> **What is being asked**
Print exactly those lines that run from the beginning of the data to the line bearing "2. Early loads", inclusive.

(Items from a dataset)
# # # #

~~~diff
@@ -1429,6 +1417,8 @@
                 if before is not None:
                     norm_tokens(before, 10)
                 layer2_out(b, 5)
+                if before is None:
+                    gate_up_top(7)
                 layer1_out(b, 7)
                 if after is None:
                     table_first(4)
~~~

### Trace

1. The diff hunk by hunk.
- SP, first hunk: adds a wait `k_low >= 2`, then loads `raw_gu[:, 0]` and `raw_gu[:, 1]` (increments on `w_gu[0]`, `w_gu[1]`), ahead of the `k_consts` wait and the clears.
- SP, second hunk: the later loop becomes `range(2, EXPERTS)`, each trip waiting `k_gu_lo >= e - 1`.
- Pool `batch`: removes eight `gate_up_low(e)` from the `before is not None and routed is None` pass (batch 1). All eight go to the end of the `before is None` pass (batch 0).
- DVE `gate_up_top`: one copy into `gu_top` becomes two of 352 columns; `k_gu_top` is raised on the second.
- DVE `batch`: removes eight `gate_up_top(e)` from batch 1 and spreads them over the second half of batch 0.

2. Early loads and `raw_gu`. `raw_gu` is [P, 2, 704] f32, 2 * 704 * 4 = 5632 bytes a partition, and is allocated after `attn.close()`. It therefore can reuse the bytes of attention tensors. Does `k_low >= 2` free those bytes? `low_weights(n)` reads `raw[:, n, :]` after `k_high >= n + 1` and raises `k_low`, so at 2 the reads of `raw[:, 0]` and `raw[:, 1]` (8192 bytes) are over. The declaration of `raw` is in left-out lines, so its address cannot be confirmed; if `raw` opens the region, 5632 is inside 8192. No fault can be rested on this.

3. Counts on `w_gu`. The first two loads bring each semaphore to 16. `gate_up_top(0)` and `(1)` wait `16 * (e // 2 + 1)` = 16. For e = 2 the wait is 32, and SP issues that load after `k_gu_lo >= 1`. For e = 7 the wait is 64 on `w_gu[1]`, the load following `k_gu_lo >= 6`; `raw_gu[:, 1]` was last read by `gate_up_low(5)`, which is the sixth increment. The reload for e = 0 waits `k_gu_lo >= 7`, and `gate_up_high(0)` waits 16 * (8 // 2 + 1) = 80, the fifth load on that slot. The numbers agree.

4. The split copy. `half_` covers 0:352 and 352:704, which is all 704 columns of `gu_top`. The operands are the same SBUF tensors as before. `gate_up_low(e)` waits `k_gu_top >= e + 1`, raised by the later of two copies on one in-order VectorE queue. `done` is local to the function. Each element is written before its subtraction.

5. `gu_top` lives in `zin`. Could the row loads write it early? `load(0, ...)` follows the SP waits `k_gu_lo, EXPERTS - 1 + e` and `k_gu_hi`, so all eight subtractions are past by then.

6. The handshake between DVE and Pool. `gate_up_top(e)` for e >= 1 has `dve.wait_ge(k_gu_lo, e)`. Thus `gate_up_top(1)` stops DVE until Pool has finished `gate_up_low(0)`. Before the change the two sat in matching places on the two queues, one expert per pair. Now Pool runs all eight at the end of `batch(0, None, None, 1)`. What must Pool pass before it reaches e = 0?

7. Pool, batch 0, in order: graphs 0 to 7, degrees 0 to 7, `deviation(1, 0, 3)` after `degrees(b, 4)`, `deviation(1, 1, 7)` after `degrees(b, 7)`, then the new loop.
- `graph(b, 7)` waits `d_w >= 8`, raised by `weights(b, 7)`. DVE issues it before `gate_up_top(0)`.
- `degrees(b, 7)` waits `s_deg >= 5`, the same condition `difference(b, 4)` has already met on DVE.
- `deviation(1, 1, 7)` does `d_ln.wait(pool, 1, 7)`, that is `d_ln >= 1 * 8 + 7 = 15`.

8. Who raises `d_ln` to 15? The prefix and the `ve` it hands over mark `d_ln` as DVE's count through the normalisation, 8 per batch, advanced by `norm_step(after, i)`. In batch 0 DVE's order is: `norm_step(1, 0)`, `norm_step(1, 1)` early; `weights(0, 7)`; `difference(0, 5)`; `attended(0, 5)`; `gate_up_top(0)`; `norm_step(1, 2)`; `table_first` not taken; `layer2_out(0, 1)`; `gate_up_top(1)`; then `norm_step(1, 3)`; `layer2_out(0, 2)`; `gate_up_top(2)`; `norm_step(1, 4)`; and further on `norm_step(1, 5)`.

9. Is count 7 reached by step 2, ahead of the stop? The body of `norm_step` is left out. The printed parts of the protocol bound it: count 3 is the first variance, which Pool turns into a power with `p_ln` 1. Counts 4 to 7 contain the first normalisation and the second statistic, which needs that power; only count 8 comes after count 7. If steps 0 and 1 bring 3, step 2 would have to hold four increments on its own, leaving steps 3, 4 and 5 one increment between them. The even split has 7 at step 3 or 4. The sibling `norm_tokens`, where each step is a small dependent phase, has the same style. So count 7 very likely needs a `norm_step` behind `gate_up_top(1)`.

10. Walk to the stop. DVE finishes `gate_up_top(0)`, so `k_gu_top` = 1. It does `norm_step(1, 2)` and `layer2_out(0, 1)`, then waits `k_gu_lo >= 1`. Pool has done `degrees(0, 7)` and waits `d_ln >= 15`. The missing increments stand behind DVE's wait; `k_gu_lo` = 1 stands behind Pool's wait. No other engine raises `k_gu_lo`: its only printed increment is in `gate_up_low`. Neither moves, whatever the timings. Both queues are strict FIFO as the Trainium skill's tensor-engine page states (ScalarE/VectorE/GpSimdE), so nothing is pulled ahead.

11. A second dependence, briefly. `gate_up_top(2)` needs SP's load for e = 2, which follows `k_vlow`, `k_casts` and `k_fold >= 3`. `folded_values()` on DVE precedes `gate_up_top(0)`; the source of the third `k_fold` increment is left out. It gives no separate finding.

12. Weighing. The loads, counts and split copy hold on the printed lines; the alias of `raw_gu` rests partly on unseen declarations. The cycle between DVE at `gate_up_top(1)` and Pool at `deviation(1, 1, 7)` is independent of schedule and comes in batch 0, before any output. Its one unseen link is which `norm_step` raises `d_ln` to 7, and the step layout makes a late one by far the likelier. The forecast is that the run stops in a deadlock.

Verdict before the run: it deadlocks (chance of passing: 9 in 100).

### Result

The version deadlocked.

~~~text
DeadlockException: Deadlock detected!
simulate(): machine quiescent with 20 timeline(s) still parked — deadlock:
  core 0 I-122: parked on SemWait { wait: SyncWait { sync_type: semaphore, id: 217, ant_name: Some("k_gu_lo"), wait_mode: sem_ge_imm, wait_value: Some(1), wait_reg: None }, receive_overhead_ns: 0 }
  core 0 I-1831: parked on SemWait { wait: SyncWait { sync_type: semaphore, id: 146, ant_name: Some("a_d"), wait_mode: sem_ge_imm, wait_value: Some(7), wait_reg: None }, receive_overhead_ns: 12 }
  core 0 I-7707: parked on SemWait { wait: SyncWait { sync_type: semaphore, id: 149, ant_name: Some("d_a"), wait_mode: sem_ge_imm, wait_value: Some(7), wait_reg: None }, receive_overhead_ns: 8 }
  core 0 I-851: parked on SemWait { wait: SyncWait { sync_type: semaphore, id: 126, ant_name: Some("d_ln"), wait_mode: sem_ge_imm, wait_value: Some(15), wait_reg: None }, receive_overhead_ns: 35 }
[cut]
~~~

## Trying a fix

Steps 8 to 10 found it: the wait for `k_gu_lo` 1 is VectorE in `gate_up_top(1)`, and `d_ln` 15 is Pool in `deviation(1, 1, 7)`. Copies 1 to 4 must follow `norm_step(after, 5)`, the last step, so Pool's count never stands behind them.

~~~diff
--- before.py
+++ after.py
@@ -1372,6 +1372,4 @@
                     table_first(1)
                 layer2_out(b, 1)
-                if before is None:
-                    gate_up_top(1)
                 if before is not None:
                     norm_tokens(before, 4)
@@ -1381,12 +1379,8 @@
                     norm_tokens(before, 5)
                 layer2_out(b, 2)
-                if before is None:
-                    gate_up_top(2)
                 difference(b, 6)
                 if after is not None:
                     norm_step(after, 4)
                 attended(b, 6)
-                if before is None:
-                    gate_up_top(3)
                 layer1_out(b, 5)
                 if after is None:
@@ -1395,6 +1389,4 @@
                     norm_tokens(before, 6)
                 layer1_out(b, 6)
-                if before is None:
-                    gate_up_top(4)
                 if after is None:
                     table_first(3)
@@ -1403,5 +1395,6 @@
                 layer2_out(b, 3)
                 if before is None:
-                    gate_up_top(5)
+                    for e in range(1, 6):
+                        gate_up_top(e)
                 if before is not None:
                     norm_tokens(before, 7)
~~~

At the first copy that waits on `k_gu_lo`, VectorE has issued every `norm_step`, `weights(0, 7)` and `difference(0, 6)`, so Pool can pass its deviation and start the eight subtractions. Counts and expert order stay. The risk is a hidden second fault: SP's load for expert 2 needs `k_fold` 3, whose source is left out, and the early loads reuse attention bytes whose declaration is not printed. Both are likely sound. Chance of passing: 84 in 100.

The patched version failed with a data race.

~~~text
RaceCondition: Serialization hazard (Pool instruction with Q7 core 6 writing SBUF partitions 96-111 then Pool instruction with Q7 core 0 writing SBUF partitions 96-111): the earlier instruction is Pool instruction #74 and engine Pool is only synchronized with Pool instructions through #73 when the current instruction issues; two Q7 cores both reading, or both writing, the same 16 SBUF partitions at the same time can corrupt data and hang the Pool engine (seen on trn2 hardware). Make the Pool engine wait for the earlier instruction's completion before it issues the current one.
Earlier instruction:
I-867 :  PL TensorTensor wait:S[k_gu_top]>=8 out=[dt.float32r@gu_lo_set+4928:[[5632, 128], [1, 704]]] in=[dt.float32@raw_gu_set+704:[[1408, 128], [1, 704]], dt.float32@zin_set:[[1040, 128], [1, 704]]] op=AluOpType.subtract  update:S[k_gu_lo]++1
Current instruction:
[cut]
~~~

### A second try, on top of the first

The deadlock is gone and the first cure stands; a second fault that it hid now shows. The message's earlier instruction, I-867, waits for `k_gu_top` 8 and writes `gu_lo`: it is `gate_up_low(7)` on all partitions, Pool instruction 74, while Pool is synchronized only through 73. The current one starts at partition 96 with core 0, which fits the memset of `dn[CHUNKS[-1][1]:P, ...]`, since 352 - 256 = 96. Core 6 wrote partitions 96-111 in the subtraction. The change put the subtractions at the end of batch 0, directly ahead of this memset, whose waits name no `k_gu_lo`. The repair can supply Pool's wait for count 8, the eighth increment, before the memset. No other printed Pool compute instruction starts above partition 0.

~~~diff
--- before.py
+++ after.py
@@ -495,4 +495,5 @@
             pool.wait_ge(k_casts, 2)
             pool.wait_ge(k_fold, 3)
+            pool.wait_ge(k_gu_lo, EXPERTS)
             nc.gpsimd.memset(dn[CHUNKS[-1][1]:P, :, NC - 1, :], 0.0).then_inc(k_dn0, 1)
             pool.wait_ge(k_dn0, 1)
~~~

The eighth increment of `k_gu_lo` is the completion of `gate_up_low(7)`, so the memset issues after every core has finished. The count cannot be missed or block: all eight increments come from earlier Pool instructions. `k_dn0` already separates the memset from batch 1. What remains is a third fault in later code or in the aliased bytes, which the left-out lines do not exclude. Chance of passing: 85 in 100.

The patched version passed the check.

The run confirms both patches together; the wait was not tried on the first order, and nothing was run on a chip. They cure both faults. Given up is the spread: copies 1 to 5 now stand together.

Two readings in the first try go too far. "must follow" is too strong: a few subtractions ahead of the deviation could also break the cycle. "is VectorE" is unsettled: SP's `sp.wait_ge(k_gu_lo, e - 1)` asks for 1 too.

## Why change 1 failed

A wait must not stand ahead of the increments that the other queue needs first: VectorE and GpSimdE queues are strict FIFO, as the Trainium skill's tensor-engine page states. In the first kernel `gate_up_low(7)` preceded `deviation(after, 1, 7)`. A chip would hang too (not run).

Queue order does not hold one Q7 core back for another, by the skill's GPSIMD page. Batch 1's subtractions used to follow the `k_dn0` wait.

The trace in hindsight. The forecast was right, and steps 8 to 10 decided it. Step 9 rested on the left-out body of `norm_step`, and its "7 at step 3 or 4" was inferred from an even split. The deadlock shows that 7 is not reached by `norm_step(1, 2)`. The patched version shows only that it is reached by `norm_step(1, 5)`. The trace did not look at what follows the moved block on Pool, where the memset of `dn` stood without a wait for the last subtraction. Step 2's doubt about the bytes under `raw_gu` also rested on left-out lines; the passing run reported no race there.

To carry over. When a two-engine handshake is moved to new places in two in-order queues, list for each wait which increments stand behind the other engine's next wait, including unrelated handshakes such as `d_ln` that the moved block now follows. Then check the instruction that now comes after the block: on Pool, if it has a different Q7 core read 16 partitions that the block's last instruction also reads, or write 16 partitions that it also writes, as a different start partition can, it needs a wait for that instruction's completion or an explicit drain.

# # # #

> **Problem solution**
~~~diff
@@ -1429,6 +1417,8 @@
                 if before is not None:
                     norm_tokens(before, 10)
                 layer2_out(b, 5)
+                if before is None:
+                    gate_up_top(7)
                 layer1_out(b, 7)
                 if after is None:
                     table_first(4)
~~~

### Trace

1. The diff hunk by hunk.
- SP, first hunk: adds a wait `k_low >= 2`, then loads `raw_gu[:, 0]` and `raw_gu[:, 1]` (increments on `w_gu[0]`, `w_gu[1]`), ahead of the `k_consts` wait and the clears.
- SP, second hunk: the later loop becomes `range(2, EXPERTS)`, each trip waiting `k_gu_lo >= e - 1`.
- Pool `batch`: removes eight `gate_up_low(e)` from the `before is not None and routed is None` pass (batch 1). All eight go to the end of the `before is None` pass (batch 0).
- DVE `gate_up_top`: one copy into `gu_top` becomes two of 352 columns; `k_gu_top` is raised on the second.
- DVE `batch`: removes eight `gate_up_top(e)` from batch 1 and spreads them over the second half of batch 0.

2. Early loads and `raw_gu`. `raw_gu` is [P, 2, 704] f32, 2 * 704 * 4 = 5632 bytes a partition, and is allocated after `attn.close()`. It therefore can reuse the bytes of attention tensors. Does `k_low >= 2` free those bytes? `low_weights(n)` reads `raw[:, n, :]` after `k_high >= n + 1` and raises `k_low`, so at 2 the reads of `raw[:, 0]` and `raw[:, 1]` (8192 bytes) are over. The declaration of `raw` is in left-out lines, so its address cannot be confirmed; if `raw` opens the region, 5632 is inside 8192. No fault can be rested on this.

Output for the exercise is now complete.